*** MATERIAL FOR THE TASK Section Begins ***

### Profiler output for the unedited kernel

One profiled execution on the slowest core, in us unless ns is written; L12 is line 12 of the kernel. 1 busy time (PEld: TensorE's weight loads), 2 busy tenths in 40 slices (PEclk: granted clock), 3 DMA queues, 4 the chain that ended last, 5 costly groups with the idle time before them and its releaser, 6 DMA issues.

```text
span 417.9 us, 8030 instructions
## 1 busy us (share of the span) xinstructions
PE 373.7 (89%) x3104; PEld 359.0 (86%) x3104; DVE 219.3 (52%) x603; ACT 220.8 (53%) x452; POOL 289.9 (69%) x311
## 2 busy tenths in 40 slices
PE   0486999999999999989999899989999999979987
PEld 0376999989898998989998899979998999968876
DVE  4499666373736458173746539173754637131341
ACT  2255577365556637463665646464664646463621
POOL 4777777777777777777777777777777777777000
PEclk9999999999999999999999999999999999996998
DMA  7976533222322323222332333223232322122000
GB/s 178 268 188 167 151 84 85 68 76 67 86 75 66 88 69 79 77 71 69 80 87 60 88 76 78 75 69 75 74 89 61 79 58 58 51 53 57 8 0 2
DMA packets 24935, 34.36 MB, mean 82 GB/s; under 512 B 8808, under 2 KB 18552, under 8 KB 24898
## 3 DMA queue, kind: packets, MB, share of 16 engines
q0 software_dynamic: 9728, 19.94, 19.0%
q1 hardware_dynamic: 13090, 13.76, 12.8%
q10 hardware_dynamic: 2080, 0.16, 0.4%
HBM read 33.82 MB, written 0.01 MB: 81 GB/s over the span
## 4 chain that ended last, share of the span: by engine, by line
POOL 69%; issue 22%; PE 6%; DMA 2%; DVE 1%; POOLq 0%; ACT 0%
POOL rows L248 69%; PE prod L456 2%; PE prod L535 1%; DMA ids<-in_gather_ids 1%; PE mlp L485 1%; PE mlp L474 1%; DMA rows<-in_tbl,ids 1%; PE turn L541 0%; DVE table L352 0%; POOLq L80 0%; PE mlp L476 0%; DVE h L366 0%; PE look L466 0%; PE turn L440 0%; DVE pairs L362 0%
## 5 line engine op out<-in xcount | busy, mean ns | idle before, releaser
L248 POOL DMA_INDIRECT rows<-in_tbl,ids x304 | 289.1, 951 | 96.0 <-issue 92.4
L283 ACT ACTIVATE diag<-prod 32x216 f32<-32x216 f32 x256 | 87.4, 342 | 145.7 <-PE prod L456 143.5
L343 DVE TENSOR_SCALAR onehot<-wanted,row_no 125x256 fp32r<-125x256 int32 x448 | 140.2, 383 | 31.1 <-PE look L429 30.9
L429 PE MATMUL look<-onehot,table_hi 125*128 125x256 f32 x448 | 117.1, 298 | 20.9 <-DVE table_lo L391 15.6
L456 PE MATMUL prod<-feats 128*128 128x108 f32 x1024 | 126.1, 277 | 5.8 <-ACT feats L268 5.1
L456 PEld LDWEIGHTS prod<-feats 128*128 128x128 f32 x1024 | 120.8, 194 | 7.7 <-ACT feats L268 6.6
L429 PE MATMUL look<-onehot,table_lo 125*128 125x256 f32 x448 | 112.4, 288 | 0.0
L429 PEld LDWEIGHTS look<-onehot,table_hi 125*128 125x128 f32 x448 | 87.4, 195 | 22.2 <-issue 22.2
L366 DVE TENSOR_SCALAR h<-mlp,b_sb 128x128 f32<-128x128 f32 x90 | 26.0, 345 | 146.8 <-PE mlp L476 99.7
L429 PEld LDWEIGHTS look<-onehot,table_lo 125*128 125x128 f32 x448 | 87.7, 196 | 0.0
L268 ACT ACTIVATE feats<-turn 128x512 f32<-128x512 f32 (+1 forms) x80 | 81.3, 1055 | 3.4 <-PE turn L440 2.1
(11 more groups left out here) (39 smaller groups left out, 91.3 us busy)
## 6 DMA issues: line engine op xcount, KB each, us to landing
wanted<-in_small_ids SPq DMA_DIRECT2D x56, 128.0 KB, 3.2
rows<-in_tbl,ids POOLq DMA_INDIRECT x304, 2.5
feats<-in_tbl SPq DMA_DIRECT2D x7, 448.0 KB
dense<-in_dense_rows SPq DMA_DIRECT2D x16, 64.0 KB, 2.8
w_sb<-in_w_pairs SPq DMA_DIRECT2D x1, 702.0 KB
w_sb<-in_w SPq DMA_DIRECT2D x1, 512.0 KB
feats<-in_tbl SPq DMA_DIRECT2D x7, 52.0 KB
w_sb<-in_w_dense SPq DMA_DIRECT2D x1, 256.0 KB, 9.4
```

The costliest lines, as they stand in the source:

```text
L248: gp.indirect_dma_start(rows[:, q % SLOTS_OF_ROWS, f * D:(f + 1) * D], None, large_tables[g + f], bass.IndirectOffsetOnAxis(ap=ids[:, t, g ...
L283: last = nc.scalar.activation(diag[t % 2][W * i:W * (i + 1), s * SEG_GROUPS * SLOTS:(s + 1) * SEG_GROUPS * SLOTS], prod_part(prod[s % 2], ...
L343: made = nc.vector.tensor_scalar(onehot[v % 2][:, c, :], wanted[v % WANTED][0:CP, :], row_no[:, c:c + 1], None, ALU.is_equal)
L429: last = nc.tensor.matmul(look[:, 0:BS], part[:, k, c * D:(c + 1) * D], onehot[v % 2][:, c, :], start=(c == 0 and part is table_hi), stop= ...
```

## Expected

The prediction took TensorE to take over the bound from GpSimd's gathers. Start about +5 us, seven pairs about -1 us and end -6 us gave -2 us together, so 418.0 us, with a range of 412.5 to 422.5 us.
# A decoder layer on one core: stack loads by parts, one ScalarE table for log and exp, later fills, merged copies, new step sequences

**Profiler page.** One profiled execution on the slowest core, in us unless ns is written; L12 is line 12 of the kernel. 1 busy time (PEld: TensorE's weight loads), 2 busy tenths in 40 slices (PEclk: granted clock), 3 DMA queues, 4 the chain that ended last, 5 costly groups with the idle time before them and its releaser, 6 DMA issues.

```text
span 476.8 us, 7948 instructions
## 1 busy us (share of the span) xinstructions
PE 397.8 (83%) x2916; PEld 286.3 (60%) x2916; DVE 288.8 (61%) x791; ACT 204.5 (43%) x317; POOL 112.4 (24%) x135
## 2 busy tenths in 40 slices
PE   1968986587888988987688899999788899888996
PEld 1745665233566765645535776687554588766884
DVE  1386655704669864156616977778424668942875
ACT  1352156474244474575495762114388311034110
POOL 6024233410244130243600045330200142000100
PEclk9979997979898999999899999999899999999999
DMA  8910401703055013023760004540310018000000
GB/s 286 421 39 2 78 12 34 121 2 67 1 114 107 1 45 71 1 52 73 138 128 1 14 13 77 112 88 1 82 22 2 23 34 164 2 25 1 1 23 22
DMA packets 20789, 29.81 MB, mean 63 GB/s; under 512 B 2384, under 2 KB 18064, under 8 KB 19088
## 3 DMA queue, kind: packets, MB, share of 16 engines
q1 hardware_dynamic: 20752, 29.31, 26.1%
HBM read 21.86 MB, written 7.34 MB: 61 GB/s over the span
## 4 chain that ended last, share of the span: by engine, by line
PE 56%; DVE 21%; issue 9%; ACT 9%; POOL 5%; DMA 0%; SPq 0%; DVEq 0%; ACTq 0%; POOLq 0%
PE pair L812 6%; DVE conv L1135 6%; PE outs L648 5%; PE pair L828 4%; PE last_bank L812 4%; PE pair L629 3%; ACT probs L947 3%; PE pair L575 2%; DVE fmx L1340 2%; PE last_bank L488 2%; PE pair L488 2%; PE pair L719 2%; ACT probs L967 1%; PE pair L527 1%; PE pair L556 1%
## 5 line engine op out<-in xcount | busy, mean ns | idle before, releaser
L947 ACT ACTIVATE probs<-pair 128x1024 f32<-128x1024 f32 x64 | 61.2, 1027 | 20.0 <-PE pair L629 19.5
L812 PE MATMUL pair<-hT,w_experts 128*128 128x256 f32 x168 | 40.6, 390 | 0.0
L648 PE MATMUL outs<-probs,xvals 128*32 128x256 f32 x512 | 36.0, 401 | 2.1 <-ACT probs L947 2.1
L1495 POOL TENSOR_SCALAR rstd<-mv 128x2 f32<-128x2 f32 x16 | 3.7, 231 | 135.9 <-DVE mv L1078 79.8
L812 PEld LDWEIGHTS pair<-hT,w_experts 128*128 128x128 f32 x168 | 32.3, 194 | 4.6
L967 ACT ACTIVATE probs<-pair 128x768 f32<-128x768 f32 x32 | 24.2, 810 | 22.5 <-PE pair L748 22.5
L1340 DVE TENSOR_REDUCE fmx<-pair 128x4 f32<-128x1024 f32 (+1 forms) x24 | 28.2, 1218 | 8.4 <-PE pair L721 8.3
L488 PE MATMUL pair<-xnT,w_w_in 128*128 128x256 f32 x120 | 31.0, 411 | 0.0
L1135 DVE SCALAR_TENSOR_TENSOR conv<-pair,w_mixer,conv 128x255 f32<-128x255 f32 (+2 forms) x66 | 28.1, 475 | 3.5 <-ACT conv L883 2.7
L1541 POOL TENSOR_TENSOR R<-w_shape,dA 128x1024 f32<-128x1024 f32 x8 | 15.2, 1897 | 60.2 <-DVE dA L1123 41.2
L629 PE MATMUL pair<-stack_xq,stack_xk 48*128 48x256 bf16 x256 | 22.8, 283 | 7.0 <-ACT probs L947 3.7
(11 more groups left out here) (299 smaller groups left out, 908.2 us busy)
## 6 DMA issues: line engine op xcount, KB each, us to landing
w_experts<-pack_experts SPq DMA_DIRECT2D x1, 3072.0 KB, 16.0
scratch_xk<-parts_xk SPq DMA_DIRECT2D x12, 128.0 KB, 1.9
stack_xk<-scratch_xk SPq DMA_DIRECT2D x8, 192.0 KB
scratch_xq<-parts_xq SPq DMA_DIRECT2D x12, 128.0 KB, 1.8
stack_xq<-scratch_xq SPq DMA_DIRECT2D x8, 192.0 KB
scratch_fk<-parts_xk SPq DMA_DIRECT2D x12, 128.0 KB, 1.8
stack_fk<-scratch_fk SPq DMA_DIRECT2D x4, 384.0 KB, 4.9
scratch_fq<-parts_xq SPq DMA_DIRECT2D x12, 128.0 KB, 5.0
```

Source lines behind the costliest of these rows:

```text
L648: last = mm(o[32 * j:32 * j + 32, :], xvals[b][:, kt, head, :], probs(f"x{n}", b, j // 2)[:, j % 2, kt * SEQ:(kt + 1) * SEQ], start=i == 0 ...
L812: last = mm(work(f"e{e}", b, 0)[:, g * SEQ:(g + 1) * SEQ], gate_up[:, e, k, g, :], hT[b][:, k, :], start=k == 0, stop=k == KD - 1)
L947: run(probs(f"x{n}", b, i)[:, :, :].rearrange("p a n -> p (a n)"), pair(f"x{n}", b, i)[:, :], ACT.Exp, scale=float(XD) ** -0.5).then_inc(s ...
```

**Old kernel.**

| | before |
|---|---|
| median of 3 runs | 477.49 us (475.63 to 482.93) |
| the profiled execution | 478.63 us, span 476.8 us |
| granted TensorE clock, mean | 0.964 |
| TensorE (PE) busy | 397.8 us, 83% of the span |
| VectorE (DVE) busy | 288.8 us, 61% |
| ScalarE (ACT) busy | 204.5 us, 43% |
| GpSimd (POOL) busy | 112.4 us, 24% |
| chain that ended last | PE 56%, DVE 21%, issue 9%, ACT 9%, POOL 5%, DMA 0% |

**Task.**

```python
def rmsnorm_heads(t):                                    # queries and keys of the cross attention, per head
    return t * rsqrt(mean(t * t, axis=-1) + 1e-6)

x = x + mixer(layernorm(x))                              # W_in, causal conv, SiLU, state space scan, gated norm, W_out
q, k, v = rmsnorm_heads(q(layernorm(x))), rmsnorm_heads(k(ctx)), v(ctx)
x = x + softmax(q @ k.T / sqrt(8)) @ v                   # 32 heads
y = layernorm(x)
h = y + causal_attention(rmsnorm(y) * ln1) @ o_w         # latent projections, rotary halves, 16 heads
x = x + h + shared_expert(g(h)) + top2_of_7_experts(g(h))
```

*** MATERIAL FOR THE TASK Section Ends ***

AIM OF THE TASK: Exactly how many lines in the material above mention the word "costliest"? Give the number and nothing besides.

EXERCISE ANSWER: 2